- [What is needed]:
Print exactly the lines below between the line holding "- TensorE's waits" and the line holding "The prediction was 2780", inclusive, and nothing more.

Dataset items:
______

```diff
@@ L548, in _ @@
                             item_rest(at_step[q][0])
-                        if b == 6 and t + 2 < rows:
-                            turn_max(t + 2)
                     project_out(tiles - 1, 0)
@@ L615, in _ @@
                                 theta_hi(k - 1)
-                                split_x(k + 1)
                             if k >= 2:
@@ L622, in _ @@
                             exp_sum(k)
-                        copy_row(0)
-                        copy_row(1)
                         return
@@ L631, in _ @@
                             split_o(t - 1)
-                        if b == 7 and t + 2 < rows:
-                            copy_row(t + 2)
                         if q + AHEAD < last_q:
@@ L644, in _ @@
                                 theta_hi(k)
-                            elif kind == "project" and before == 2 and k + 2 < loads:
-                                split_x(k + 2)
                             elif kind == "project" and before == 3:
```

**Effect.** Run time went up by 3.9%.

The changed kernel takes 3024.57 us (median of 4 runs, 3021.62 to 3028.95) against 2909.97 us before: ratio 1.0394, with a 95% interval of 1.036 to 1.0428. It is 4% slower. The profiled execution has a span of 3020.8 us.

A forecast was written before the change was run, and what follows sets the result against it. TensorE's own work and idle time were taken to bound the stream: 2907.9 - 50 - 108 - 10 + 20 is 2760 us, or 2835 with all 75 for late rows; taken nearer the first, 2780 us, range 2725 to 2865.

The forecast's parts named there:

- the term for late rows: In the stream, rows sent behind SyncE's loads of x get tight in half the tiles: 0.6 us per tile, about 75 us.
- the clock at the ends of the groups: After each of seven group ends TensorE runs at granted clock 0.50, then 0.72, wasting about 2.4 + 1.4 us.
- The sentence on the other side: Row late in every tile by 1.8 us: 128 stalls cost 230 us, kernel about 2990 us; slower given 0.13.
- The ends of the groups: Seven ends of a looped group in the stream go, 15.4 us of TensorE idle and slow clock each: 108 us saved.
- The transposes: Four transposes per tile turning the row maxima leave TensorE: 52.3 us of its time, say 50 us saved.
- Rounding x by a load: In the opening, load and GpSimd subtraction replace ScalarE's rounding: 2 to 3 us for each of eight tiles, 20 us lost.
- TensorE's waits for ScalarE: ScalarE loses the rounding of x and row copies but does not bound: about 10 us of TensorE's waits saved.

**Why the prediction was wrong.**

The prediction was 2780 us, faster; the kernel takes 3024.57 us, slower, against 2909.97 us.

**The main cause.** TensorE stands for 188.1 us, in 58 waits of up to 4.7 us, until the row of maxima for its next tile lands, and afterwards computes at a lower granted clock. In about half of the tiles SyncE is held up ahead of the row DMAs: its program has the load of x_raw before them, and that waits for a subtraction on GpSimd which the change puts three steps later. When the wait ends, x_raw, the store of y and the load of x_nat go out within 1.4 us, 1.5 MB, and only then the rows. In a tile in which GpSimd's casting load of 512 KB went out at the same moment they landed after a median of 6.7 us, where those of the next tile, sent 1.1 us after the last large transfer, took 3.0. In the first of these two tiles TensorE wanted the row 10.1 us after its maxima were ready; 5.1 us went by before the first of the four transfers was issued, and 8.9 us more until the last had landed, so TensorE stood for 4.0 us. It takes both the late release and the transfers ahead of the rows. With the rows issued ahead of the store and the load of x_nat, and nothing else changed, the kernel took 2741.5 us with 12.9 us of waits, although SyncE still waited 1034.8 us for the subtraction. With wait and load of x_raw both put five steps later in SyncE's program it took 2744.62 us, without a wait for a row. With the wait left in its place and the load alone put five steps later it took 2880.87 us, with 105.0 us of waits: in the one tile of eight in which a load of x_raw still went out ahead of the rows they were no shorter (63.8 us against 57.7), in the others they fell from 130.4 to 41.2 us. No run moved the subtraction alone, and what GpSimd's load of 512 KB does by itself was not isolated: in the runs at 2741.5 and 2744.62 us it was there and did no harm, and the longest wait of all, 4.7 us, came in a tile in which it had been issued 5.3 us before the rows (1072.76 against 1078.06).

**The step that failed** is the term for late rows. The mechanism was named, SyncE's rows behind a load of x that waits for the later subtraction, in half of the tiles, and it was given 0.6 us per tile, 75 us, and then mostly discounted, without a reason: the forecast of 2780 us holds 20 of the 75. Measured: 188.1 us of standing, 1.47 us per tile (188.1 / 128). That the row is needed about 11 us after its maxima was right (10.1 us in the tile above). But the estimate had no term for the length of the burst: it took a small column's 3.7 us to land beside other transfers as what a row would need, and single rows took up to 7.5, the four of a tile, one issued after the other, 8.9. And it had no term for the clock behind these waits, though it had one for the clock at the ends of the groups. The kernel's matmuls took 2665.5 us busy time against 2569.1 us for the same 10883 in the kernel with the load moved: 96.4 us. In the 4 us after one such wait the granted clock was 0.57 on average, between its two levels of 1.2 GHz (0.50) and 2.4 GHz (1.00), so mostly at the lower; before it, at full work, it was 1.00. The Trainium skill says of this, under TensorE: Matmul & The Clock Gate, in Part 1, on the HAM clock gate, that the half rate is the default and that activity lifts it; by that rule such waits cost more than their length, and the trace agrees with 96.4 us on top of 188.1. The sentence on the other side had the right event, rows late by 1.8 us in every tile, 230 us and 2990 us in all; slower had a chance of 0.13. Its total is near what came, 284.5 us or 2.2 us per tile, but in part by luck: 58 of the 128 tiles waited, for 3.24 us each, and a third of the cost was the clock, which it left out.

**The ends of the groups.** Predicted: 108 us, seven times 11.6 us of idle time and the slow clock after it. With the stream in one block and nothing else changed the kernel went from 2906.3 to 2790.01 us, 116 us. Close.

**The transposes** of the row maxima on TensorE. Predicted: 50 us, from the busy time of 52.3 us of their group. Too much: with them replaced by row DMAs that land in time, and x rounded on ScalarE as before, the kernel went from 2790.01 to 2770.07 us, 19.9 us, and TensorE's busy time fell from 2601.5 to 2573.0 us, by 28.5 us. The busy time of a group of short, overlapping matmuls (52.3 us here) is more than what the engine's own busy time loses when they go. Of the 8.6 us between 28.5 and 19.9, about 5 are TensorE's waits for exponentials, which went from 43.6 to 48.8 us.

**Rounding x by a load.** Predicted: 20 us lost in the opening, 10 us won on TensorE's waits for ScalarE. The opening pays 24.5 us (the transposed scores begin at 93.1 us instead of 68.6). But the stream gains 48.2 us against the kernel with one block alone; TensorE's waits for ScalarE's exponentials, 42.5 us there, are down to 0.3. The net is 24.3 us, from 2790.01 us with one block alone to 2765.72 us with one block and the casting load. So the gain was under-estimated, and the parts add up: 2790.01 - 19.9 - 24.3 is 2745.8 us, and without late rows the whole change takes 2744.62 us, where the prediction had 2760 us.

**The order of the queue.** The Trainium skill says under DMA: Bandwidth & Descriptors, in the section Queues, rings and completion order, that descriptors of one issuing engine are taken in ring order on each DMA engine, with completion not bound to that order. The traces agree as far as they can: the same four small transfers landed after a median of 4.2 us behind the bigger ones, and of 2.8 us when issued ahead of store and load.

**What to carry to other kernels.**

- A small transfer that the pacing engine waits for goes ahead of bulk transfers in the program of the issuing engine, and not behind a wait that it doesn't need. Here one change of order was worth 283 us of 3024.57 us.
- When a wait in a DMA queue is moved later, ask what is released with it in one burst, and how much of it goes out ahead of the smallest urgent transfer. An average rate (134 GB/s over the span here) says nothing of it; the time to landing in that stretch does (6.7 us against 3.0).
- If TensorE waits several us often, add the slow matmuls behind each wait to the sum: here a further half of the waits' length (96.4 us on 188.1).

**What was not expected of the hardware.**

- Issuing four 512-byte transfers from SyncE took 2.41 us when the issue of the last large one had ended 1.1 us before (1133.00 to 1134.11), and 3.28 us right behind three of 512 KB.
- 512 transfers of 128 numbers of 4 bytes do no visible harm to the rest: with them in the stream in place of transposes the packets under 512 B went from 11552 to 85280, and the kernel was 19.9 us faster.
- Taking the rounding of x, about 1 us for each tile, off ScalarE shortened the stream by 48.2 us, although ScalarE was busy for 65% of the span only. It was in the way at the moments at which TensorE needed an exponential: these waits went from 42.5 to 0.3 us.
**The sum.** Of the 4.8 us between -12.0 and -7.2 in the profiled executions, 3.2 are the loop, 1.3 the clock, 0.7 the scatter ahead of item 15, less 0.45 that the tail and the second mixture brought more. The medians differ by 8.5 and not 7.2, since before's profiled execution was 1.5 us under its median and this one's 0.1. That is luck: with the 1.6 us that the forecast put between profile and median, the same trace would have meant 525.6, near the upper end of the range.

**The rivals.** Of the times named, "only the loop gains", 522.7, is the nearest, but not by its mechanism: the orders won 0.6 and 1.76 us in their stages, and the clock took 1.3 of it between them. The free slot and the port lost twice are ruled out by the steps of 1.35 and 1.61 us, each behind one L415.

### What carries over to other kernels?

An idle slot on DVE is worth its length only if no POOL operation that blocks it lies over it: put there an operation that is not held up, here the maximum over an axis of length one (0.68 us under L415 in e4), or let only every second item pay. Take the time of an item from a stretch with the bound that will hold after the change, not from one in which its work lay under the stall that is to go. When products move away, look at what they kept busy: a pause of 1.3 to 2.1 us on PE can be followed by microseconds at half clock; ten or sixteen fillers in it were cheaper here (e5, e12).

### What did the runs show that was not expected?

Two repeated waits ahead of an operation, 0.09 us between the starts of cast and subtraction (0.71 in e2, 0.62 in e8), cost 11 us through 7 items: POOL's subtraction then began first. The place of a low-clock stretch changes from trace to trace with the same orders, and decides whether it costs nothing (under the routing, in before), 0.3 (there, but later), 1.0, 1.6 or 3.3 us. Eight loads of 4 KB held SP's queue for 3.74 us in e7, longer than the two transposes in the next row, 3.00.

______

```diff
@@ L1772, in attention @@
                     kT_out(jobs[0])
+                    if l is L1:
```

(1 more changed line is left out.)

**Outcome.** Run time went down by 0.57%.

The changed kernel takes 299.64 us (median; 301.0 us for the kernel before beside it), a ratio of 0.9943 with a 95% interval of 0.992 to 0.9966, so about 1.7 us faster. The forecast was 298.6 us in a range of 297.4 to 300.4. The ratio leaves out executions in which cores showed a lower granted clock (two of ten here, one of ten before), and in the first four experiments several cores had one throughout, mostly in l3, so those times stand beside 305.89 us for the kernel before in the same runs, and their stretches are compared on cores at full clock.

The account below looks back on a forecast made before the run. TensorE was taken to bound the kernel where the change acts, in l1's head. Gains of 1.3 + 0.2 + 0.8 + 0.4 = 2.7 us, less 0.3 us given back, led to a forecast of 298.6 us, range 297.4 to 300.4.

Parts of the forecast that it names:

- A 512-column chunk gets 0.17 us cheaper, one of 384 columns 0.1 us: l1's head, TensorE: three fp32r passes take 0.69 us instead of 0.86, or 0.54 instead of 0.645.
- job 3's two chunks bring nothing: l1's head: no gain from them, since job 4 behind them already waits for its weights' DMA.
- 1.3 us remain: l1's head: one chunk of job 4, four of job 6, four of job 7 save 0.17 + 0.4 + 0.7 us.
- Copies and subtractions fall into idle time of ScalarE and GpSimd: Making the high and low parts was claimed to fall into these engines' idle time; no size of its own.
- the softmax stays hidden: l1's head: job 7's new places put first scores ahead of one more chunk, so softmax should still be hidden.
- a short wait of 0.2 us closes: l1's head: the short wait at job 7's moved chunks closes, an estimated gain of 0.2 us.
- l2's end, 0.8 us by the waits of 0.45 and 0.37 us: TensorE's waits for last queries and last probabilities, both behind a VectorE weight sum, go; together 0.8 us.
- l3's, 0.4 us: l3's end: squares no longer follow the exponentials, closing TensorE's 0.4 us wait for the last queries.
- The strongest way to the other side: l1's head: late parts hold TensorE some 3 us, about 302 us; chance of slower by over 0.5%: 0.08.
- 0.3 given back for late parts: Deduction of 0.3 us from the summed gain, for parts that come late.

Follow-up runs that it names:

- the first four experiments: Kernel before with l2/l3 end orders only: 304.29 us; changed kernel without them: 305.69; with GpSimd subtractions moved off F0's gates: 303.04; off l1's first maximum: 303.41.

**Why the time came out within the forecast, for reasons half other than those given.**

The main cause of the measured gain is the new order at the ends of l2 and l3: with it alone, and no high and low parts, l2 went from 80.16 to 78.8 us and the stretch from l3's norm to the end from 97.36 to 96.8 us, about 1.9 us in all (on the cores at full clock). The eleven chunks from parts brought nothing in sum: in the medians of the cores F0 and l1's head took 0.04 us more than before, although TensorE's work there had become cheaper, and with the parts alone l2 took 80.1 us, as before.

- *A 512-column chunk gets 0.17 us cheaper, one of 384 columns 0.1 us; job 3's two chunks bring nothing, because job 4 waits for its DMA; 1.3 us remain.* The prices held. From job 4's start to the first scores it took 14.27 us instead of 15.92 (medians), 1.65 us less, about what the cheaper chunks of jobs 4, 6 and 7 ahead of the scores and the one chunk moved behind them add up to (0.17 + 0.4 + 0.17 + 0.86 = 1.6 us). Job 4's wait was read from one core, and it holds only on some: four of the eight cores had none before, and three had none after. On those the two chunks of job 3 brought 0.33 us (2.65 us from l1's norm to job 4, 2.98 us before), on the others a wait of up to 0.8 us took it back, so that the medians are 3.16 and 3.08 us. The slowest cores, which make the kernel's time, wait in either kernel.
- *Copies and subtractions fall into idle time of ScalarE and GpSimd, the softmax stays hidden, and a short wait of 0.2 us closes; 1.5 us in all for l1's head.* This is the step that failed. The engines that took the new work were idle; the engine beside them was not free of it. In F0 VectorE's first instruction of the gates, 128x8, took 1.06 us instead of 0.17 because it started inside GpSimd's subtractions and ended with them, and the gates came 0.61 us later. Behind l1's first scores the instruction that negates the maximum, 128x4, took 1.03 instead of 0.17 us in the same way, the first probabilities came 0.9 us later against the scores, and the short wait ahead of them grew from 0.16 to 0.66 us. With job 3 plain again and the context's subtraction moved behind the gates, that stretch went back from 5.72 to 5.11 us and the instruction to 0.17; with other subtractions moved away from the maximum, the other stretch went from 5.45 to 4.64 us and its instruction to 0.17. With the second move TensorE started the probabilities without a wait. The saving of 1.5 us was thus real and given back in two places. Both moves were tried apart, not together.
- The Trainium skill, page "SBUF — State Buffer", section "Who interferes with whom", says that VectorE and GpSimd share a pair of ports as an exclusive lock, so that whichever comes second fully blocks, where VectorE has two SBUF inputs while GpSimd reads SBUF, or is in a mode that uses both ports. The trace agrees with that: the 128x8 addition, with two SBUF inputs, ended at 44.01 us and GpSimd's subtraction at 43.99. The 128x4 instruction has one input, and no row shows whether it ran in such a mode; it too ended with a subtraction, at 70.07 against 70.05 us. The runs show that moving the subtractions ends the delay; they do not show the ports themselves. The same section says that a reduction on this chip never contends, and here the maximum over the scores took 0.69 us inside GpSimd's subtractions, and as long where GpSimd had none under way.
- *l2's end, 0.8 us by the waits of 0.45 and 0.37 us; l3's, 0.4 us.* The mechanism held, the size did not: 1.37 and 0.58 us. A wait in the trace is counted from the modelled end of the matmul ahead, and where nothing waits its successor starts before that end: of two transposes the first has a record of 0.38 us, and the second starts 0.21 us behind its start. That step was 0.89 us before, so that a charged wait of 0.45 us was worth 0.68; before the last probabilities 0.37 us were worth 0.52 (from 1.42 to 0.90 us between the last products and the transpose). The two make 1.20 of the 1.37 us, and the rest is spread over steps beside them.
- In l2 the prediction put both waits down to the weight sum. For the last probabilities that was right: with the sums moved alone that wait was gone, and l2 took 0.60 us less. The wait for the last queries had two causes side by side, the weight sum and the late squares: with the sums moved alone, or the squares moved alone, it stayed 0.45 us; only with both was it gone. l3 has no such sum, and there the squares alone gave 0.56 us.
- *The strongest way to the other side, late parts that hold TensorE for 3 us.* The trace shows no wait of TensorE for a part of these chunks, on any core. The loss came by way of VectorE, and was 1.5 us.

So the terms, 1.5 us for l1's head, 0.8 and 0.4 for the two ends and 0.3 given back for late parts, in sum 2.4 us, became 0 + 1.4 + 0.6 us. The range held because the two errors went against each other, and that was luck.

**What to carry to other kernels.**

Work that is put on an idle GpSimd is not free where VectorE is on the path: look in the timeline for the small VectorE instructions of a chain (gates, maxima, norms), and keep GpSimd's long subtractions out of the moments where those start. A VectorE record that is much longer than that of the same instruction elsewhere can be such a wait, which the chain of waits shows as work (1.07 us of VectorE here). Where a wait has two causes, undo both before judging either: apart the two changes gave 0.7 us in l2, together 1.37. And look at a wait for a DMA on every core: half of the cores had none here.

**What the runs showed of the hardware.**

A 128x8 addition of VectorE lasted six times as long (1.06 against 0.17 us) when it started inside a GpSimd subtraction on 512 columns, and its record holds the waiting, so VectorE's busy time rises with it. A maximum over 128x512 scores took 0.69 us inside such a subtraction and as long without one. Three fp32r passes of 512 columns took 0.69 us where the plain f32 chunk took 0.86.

______

- [Reply to the task]:
- TensorE's waits for ScalarE: ScalarE loses the rounding of x and row copies but does not bound: about 10 us of TensorE's waits saved.

**Why the prediction was wrong.**

The prediction was 2780 us, faster; the kernel takes 3024.57 us, slower, against 2909.97 us.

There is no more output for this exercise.